I literally watched them fail incrementally in about 5 minutes' time. I know lots of folks who use those CE cans, but geez, I can't take much of that.

Late 90's CE/Antique had some good multisections, and they were covered with a transparent blue plastic film. I bought 10 or 12, they worked flawlessly, and one continues in my Heathkit W4-M amp modified to test tubes. 14 years on the job daily, no problems.

Since then, CE/Antique offered multisections without the blue film, nothing but trouble. I quit buying them 12+ years ago, and most times I find one in a repaired amp, it's failed. Drat and double drat. For all that cost, one would hope they're good but experience proves otherwise. One of the few dodgy items from CE. When there are can caps, either I install 50+50 uF 500V Ruby cans when appropriate (F+T, JJ also make these) or leave the bad can in place, disconnected, and run individual caps inside the amp.

Tone Meister,
I don't understand this - The screen voltage will be established by the series resistor size and the screen current. The size of the filter cap (within broad bounds) is irrelevant, particularly when electrolytic caps of the vintage of this amp were typically +100% - 50% tolerance anyway. Did the guy warning you give any other detail on why he believed this.

All,
If too much capacitance in the screen supply causes the screen voltage to hold up at switch off time while the anode supply drops will that cause excess screen current? - my view is NO but if wrong it won't be the first or last time.

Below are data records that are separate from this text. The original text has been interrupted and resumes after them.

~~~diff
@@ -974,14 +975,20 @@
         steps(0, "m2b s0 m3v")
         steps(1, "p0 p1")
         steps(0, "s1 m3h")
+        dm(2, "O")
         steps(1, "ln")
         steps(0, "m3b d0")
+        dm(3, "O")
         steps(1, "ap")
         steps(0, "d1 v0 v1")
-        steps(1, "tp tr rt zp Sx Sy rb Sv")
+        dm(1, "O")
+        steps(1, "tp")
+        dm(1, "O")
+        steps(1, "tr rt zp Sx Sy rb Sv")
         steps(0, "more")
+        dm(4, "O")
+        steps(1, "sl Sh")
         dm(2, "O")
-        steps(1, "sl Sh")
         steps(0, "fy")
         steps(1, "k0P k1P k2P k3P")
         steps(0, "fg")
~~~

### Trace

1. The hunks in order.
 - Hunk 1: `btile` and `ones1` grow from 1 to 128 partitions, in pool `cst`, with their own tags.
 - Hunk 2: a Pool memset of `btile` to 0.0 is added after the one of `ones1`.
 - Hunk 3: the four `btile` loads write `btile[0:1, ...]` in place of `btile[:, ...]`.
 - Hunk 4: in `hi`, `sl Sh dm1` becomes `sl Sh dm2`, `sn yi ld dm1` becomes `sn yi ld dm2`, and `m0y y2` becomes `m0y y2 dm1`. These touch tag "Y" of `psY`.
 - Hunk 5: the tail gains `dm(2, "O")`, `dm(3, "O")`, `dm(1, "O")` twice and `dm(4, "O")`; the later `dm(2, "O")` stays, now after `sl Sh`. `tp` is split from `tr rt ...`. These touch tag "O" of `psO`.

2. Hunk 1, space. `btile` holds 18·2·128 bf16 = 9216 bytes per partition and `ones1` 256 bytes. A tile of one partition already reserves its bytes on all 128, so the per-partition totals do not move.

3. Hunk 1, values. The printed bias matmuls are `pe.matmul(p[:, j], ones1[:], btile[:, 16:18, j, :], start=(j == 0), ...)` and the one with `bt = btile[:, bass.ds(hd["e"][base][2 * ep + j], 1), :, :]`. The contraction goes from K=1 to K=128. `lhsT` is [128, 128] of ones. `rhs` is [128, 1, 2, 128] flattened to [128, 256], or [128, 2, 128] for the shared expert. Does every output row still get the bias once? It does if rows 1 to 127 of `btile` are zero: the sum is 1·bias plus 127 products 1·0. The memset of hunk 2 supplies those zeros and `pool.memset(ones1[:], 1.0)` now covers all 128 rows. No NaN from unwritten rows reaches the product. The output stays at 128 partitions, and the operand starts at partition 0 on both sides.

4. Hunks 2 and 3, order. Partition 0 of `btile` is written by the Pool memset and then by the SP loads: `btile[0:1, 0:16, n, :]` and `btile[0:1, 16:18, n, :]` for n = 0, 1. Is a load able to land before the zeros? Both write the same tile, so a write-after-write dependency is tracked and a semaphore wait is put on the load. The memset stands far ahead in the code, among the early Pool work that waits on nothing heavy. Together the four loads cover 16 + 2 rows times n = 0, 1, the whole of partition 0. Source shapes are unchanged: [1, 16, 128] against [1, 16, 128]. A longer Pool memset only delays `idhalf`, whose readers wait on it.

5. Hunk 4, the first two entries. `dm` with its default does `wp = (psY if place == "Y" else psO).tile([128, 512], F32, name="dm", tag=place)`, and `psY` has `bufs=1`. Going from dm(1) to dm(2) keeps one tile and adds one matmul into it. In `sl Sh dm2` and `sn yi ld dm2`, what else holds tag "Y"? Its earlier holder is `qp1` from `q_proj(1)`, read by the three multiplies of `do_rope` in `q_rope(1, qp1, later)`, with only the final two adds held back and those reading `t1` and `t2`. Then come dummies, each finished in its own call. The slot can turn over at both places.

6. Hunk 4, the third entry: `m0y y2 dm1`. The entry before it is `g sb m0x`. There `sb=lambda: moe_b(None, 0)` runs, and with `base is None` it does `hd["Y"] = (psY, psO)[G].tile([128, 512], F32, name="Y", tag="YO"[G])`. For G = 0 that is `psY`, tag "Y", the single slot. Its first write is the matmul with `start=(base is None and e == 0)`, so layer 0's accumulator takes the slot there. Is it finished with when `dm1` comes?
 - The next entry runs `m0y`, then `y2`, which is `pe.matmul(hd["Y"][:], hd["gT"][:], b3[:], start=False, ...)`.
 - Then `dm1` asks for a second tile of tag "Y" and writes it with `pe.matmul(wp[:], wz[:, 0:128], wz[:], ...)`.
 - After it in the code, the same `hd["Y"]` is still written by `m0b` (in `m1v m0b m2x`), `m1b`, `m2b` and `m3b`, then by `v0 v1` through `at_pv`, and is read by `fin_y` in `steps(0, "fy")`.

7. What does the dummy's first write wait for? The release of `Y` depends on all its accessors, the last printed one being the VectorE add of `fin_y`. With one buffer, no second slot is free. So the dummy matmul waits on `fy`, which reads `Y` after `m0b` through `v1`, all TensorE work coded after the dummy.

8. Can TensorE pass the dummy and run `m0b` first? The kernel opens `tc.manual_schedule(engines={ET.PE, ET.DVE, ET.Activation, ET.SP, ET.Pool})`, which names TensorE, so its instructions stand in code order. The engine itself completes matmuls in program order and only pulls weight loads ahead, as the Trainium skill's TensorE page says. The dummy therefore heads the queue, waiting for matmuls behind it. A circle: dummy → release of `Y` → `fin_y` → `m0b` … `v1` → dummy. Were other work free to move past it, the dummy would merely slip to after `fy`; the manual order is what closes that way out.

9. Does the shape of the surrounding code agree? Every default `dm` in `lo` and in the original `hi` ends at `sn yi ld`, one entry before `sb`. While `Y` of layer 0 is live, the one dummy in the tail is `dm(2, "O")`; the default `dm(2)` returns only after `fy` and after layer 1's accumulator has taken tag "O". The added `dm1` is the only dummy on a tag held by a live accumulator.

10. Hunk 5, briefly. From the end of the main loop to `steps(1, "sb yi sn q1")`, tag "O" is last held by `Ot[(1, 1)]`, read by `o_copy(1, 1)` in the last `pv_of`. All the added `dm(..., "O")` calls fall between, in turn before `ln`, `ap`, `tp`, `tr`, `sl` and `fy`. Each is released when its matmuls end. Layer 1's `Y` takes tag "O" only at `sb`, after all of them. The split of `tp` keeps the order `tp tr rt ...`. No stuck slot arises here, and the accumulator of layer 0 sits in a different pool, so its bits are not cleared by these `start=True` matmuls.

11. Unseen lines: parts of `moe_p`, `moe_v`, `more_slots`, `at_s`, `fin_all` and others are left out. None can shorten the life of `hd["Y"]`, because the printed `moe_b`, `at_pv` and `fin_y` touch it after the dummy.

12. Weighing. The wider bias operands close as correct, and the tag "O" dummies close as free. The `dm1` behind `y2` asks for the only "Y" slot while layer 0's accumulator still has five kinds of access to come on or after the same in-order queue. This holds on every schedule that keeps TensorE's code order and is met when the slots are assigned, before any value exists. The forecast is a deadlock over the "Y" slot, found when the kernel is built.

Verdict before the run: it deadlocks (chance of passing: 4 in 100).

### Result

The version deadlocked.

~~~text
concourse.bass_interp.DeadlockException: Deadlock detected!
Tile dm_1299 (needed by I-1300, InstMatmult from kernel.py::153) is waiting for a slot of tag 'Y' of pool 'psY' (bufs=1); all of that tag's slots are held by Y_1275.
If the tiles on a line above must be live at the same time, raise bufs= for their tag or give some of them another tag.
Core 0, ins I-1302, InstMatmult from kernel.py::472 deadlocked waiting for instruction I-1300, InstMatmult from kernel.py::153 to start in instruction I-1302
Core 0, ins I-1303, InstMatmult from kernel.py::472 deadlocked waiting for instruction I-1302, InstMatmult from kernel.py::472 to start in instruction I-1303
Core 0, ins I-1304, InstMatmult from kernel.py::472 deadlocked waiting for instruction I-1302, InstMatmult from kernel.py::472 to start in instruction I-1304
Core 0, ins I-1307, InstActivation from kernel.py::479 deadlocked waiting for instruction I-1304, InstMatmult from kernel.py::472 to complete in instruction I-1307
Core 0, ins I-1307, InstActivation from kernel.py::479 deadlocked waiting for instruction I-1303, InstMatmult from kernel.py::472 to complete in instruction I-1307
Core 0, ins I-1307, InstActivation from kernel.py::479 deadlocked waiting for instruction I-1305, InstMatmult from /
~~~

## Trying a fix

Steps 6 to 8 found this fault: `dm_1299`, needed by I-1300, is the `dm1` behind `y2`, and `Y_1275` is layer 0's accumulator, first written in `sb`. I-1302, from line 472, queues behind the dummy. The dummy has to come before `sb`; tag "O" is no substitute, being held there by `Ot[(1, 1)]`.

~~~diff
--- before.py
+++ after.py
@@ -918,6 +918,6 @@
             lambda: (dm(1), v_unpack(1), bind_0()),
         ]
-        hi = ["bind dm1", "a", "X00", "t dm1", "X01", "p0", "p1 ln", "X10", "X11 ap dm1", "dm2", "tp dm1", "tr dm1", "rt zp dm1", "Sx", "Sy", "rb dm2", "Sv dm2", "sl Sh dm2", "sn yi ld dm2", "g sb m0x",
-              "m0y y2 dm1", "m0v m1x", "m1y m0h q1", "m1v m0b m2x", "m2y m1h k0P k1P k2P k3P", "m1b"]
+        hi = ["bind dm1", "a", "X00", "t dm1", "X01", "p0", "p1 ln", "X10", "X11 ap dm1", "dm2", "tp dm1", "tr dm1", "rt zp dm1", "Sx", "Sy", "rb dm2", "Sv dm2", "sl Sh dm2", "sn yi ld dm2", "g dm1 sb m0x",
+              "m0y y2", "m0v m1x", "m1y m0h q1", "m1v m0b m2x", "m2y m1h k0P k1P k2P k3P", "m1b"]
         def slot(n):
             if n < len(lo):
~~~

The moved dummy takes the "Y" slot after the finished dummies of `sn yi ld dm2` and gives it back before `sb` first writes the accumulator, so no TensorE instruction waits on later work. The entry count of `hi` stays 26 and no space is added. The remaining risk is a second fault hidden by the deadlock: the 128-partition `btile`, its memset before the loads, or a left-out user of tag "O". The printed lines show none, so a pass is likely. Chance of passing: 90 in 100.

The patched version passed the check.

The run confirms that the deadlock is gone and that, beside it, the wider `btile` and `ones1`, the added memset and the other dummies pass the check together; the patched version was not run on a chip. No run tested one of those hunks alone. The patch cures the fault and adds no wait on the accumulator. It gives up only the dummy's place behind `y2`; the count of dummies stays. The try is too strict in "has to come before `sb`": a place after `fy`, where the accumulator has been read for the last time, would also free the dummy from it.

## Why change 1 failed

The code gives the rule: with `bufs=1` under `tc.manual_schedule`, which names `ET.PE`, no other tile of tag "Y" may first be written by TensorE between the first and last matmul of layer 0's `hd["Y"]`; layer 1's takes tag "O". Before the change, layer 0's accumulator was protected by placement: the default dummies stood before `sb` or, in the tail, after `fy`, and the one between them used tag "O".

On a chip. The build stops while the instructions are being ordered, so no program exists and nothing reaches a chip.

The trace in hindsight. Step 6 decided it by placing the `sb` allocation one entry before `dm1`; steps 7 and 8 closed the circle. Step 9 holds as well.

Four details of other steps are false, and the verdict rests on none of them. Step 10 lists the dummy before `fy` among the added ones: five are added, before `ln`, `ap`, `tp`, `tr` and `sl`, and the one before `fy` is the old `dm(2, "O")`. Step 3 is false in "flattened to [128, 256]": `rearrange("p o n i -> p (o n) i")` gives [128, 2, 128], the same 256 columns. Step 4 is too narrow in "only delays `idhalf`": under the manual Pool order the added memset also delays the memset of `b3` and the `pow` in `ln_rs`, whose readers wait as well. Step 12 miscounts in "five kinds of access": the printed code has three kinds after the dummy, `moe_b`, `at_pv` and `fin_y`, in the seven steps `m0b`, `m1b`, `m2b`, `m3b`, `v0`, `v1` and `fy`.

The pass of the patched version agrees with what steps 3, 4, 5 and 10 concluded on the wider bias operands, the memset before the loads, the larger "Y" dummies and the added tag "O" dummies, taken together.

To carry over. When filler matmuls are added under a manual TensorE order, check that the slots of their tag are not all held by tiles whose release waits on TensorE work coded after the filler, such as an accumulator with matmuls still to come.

Any facts / opinions / WAGs

Cheers,
Ian

Sure thing Ian, I'll give 'er a go.

It's an interesting argument. On one hand we're told "it's important to have a well-filtered screen supply to keep hum out of the audio" and now for the first time I've ever seen it, "too much capacitance on the screen grid supply will wreck tubes." Can't see why one particular amp would be more susceptible to this kind of damage than any others. Notice old fashioned 100W Marshalls have the same capacitance on the screen supply as on the main B+. Plenty of old Fenders I've doubled up and more on the screen filter - 47 uF - to suppress hum and I haven't seen these amps return with prematurely failed output tubes.

On one hand we have "don't stress the screens" and on the other, lots of amps that don't seem to be prematurely wrecking their output tubes. What a quandary. What's a mother to do??? Perhaps put a whopper choke between first and second stage B+ filters and reduce the second stage capacitor to accomplish a filter that has enough hum suppression but not enough capacitance to stress the screens? Maybe that's the solution. Caps being cheaper, smaller & lighter than chokes it won't be popular.

For now I'll elect to stick with the "usual solutions." But it does get me thinking along the lines of building an amp with big henries and small microfarads in the screen filter to find out what it sounds like & what kind of screen stress I see. It would take a long time to assess whether this sort of design enhances tube longevity.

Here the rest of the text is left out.